What are the most accurate categories for mammal tarsus arrangement? A review with attention to South American Notoungulata and Litopterna

Malena Lorente. J Anat. 2019 Dec.

Abstract

The arrangement of the tarsus has been used to differentiate afrotherian and laurasiatherian ungulates for more than a century, and it is often present in morphological matrices that include appendicular features. Traditionally, it has two states: (i) an alternating tarsus, where proximal elements are interlocked with central and distal elements positioned like the bricks of a wall; and (ii) a serial tarsus, where elements are not interlocked. Over the years, these states became synonymous with the presence or absence of an astragalocuboid contact. Within the South American order Notoungulata, a third disposition was recognized: the reversed alternating tarsus, associated with a calcaneonavicular contact. This state was considered to be a synapomorphy of 'advanced' Toxodontia families (Notohippidae, Leontiniidae and Toxodontidae), but a further inspection of its distribution shows that it occurs throughout Mammalia. Additionally, it overlaps the serial tarsus condition as originally defined, and it probably has no functional or phylogenetic significance. Calcaneonavicular and astragalocuboid contacts are non-exclusive, and their presence within a species, genus or family is not constant.
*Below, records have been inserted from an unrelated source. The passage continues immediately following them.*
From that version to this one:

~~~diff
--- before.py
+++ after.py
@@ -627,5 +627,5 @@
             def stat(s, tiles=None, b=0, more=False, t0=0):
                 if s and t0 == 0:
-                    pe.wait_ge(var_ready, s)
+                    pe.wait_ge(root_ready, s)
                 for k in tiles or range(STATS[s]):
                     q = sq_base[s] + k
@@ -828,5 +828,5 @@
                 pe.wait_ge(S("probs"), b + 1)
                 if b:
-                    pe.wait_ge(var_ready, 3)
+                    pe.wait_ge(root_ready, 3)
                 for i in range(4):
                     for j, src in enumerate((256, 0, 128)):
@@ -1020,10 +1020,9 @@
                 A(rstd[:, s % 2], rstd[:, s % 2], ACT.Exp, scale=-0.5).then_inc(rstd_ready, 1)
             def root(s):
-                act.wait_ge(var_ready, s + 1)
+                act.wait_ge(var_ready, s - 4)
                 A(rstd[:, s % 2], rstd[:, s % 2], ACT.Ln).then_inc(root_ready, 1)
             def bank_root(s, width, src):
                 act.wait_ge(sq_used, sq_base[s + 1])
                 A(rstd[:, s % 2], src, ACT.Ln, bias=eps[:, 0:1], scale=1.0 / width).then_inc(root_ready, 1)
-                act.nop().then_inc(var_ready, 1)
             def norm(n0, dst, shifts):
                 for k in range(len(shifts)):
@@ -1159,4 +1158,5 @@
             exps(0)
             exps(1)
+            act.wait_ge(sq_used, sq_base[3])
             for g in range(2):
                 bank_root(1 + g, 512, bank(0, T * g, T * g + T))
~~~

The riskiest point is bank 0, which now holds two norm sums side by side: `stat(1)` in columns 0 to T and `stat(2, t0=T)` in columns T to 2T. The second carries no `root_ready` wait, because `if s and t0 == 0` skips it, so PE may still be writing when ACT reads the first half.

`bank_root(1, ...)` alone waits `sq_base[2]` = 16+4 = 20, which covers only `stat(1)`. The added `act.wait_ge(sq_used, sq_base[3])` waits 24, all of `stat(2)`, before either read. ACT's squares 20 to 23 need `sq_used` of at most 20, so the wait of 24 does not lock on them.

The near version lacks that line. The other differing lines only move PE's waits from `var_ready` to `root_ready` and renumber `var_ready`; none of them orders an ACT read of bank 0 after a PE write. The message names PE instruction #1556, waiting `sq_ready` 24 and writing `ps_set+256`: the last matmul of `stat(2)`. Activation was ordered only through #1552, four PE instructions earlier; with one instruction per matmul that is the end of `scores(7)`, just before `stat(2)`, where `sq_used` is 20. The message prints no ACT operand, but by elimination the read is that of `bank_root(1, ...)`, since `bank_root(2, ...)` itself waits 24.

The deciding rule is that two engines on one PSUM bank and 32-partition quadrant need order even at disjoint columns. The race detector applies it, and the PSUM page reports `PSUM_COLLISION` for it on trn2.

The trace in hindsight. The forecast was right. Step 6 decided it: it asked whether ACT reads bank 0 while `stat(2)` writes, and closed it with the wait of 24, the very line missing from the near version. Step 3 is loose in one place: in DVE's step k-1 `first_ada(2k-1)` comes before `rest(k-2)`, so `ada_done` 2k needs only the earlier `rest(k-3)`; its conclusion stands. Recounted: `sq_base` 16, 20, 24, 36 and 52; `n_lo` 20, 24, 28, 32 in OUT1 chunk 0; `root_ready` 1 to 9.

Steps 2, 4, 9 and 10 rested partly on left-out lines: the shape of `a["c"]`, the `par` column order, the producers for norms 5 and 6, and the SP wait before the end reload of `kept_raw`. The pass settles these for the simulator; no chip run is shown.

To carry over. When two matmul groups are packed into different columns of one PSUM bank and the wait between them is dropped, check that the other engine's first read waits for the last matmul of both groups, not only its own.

Serial and alternating imply movements of the articulations of the mid-tarsus in the transverse axis, while reverse alternating refers to a small calcaneonavicular contact that sometimes occurs in a serial condition or to a significant displacement of the tarsal articulations in a different (proximodistal) axis. The proximodistal arrangement of the joints could be functionally significant. Two new states are observed and defined: (i) 'flipped serial', present in Macropodidae, in which the calcaneocuboid articulation is medially displaced and significantly larger than the astragalonavicular contact, but the relationships between proximal and central elements are one to one; and (ii) 'distal cuboid', an extreme proximodistal displacement of the astragalonavicular joint. Serial and alternating, as originally defined (i.e. without any reference to which bone contacts which), seem to be the best states for classifying tarsal arrangement though as the disposition of distal or central bones in relationship to proximal bones.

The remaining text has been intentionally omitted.